──────── Given data

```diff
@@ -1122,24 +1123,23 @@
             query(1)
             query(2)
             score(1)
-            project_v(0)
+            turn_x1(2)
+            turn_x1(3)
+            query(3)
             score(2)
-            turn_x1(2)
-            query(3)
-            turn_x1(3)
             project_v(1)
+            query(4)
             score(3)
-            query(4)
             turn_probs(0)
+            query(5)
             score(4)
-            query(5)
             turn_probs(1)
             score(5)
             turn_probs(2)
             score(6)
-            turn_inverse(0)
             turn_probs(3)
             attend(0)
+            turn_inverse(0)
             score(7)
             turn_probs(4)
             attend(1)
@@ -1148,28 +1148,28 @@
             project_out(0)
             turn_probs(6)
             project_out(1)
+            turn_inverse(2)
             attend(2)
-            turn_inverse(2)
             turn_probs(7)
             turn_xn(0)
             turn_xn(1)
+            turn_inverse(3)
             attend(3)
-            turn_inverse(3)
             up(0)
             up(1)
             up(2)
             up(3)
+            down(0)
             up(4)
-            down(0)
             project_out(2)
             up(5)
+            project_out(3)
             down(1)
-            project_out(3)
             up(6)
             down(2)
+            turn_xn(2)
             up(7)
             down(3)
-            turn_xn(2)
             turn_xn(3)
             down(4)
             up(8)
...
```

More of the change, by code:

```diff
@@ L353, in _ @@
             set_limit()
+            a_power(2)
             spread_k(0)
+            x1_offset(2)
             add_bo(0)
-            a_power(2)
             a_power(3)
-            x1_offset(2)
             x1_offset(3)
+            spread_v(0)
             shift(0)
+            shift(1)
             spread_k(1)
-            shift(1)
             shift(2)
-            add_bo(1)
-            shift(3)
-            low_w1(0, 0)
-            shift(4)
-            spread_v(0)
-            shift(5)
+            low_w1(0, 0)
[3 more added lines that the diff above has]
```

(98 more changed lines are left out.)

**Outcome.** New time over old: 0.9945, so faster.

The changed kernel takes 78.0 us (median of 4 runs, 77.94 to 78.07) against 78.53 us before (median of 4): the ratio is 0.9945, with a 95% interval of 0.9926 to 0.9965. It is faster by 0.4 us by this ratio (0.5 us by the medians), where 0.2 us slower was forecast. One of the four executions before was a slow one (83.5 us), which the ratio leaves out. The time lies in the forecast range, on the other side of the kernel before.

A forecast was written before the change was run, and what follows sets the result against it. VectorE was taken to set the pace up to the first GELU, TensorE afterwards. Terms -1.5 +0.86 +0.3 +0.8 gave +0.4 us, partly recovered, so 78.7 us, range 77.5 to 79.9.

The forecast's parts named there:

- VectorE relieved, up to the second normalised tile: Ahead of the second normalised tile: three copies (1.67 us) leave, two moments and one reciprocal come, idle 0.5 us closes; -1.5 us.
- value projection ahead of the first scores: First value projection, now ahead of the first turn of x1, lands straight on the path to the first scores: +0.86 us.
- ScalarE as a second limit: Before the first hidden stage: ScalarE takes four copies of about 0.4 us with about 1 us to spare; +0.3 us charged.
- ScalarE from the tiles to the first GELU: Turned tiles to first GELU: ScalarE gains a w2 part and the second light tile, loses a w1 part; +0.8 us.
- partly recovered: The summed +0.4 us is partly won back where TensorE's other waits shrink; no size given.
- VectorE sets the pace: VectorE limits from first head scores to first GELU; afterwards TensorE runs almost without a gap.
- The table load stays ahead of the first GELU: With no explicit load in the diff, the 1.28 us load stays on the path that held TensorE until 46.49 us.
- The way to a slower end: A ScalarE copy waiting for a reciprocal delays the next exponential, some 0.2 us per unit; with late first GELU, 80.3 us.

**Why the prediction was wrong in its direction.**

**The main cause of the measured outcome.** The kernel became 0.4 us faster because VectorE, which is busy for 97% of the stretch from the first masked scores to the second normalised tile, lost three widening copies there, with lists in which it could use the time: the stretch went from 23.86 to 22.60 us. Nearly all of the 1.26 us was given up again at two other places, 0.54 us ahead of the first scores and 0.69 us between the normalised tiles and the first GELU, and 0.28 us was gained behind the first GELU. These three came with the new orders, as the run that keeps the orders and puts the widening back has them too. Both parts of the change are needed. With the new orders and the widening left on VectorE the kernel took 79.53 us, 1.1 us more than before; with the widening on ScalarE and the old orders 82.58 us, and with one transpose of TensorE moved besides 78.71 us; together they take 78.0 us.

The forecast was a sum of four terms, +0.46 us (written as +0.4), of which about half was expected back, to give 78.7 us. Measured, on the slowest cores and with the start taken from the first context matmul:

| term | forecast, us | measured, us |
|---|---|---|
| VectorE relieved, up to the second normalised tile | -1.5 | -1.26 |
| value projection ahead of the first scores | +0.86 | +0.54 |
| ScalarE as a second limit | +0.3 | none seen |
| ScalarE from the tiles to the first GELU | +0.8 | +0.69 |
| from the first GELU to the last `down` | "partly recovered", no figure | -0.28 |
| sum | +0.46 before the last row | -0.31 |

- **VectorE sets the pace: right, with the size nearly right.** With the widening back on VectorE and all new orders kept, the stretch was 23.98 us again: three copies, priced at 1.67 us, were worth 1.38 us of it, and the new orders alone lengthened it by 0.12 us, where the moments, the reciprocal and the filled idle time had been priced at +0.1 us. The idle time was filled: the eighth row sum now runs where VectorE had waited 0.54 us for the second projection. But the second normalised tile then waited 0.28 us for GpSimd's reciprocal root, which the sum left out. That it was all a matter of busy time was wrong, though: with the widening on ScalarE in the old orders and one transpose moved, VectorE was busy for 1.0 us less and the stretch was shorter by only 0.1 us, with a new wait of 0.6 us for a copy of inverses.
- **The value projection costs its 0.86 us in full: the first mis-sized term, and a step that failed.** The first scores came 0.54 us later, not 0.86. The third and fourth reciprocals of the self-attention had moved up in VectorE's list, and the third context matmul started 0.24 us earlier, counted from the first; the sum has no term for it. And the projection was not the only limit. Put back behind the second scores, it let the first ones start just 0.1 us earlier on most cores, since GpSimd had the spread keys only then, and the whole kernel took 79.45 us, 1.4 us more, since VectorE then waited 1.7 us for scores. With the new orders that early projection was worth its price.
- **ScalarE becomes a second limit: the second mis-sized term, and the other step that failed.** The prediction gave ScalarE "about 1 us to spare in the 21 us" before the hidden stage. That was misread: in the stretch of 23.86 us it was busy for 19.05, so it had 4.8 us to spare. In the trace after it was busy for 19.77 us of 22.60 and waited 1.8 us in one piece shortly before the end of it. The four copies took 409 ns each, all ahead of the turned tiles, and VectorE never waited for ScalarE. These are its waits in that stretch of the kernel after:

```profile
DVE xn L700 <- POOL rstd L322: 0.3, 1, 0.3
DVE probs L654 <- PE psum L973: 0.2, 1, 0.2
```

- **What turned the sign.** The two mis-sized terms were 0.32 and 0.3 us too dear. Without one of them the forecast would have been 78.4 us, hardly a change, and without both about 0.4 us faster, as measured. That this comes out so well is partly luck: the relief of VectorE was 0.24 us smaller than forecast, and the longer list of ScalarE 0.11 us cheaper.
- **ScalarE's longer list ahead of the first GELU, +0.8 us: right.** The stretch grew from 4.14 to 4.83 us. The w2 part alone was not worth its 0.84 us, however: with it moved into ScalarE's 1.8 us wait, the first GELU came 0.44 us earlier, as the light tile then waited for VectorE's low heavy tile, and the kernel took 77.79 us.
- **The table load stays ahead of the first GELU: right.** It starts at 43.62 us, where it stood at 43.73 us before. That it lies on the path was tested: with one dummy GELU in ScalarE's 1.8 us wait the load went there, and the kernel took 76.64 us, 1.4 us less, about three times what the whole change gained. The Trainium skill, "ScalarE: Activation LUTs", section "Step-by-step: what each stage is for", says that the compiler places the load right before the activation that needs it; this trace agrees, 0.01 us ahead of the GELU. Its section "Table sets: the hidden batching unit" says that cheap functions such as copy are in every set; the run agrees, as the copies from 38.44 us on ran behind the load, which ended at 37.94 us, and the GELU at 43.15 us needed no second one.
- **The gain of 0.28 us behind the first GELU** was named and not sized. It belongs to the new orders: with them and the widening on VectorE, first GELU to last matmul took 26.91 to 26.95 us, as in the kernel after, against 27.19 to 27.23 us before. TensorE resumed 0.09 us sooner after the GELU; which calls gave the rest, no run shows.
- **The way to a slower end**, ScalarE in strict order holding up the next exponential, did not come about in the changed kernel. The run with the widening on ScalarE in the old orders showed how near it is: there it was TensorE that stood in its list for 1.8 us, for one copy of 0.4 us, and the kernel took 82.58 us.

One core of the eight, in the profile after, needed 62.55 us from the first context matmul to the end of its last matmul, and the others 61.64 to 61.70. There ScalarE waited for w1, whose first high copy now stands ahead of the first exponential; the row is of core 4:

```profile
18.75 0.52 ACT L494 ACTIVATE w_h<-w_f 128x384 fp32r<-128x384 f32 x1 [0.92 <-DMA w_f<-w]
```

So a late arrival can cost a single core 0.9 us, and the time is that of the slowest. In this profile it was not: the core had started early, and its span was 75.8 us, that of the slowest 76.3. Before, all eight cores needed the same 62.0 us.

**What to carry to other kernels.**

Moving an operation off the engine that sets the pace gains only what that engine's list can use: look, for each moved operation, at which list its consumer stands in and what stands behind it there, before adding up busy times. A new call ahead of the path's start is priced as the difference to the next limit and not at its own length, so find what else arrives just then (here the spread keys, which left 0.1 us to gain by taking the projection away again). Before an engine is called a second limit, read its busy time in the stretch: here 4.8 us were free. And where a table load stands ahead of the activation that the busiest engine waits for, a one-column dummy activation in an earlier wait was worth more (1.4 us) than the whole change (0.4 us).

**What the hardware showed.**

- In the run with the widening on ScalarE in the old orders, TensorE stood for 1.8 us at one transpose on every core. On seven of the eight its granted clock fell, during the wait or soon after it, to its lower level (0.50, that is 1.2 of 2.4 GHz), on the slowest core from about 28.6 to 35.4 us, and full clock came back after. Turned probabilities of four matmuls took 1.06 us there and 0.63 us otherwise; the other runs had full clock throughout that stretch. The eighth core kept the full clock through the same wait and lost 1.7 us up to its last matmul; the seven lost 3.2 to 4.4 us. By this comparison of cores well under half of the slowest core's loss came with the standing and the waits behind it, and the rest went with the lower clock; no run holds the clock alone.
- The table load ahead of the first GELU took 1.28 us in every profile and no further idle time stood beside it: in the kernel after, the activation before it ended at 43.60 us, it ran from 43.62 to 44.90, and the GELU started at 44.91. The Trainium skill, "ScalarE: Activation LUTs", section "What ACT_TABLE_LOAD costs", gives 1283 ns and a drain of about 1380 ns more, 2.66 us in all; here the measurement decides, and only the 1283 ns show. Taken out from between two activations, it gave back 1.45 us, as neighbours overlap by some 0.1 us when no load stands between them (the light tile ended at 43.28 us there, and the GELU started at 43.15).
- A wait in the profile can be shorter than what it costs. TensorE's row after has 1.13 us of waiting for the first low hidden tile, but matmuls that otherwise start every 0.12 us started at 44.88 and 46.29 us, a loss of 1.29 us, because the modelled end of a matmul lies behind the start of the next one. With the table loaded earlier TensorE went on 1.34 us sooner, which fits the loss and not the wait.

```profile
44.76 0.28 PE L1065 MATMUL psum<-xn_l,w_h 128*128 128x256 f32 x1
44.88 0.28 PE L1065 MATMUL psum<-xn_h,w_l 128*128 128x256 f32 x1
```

────────────────

▶ _Work item_: Which lines of the data contain the string "afterwards"? Copy each of them.

▶ _Task answer_:
A forecast was written before the change was run, and what follows sets the result against it. VectorE was taken to set the pace up to the first GELU, TensorE afterwards. Terms -1.5 +0.86 +0.3 +0.8 gave +0.4 us, partly recovered, so 78.7 us, range 77.5 to 79.9.
- VectorE sets the pace: VectorE limits from first head scores to first GELU; afterwards TensorE runs almost without a gap.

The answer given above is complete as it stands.